This thesis is an extensive study of the computational complexity of several questions on convex polytopes or more general convex bodies, arising from Brunn-Minkowski theory. Main topics are volumes of Minkowski sums, the computation of mixed volumes, and Minkowski’s existence (or reconstruction) problem. The binary Turing machine model of computation is employed (thus rational inputs and outputs are required), and polytopes occur either as $${\mathcal V}$$-presentations (convex hulls of vertices) or $${\mathcal H}$$-presentations (intersections of halfspaces). For general convex bodies, different oracle concepts are used.
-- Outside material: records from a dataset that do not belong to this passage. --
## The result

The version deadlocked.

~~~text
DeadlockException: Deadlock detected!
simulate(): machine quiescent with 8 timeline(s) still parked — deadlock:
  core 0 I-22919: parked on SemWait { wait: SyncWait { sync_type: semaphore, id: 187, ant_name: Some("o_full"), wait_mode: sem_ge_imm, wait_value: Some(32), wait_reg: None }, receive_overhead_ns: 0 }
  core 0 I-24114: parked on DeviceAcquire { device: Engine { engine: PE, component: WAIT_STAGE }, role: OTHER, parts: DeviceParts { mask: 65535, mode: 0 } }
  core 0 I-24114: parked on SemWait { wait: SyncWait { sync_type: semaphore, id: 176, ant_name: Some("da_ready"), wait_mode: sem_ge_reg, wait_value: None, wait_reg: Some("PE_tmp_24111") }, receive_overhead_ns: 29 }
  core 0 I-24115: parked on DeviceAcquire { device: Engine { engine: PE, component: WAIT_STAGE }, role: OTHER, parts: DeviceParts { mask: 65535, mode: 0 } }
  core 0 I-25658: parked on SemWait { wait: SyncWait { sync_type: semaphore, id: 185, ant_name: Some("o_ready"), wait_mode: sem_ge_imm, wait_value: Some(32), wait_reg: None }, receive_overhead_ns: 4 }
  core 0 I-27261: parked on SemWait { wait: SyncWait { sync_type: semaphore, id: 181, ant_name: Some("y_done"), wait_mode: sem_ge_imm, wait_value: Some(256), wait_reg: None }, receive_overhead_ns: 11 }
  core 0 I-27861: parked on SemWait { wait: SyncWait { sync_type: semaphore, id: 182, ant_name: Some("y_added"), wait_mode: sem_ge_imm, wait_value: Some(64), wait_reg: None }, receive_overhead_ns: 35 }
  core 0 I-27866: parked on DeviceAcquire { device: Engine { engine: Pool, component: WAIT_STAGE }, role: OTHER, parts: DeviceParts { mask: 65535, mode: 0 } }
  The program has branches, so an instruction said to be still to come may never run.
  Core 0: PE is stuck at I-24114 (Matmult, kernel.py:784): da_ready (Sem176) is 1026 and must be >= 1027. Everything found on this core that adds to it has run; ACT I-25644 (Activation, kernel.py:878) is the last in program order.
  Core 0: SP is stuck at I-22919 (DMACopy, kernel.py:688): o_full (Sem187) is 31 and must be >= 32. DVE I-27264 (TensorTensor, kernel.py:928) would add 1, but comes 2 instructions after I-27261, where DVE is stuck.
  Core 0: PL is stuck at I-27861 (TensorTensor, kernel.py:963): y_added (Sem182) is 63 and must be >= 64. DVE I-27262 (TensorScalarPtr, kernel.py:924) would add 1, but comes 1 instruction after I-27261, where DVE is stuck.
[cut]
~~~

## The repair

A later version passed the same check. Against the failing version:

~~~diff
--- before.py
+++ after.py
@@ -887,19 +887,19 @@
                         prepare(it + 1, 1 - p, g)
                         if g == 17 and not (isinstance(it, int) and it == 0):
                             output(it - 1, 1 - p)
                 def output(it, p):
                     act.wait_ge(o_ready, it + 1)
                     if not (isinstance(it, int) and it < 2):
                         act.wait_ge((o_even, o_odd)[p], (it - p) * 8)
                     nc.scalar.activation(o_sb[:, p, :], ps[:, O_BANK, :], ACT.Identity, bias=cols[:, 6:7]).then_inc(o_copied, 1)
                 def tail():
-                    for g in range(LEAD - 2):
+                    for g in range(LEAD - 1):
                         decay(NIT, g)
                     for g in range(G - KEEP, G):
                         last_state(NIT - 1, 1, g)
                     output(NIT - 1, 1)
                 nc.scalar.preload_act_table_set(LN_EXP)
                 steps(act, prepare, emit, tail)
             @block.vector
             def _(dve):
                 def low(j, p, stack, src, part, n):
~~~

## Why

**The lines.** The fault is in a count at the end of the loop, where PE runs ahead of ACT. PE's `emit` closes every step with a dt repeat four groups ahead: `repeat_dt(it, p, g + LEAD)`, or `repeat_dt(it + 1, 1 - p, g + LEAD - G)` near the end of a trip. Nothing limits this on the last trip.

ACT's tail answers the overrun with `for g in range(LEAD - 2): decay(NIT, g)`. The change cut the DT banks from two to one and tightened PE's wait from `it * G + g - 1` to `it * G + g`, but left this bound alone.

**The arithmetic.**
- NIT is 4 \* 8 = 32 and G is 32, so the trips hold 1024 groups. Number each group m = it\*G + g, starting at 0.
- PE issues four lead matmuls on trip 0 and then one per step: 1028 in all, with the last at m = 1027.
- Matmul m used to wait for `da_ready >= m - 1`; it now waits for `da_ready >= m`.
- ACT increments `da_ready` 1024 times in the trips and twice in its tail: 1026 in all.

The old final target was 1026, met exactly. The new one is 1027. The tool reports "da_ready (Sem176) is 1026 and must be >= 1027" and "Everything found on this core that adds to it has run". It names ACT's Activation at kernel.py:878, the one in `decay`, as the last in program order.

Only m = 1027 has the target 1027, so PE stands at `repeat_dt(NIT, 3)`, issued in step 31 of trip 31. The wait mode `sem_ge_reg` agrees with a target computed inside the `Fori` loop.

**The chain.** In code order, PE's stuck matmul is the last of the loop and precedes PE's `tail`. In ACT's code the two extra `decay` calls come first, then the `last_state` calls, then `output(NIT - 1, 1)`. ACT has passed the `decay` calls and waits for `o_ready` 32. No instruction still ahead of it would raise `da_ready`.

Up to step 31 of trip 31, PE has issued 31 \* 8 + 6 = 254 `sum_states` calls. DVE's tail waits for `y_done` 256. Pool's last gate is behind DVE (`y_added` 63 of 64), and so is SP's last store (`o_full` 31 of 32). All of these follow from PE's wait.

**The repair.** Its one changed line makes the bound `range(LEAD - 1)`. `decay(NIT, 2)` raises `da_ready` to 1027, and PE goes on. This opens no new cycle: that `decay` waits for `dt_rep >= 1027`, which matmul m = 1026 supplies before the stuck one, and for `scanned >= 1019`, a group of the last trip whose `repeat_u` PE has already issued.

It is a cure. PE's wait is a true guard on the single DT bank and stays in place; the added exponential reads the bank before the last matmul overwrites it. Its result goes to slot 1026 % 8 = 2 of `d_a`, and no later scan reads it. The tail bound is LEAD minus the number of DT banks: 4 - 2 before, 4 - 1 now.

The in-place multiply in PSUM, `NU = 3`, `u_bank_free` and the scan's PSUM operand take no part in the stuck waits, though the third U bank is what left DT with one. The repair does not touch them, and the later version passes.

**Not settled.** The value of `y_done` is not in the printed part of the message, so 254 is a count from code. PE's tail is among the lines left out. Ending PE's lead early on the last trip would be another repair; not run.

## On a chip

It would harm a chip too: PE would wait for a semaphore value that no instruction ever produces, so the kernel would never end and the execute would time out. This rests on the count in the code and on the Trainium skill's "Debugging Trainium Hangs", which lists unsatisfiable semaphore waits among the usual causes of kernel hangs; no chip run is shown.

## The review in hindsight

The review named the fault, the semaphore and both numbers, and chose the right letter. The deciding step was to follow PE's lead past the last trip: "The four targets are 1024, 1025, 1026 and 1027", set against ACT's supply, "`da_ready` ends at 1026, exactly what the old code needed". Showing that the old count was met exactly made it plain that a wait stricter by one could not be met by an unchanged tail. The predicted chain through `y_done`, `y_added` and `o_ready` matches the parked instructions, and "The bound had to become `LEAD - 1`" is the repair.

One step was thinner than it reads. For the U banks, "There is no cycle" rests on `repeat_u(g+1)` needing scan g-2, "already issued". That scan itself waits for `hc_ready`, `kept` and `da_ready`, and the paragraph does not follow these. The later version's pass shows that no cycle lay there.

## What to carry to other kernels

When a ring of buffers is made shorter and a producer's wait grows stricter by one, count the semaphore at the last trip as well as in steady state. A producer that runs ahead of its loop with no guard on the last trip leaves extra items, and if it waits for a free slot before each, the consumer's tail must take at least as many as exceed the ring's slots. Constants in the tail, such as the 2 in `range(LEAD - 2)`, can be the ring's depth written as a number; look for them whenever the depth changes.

Since it is known that computing the volume of a polytope given by an $${\mathcal H}$$- or by a $${\mathcal V}$$-presentation is $$\# \mathbb{P}$$-hard, one expects similar results for mixed volumes. The following are examples of the results obtained. Computing the volume of a zonotope generated by rational vectors is $$\# \mathbb{P}$$-hard. Approximately computing the volume of the Minkowski sum of ellipsoids is $$\# \mathbb{P}$$-hard. Computing the mixed volume of $$n$$ (axes-parallel) boxes of dimension $$n$$ with rational edge length is $$\# \mathbb{P}$$-hard. There are also corresponding easiness results for mixed volume computation. A further problem treated is how efficiently mixed volumes can be approximated in fixed dimension by means of deterministic algorithms. For variable dimension, under suitable restrictions, polynomial-time randomized algorithms for the relative approximation of (“few”) mixed volumes of well-presented convex bodies with given error are described.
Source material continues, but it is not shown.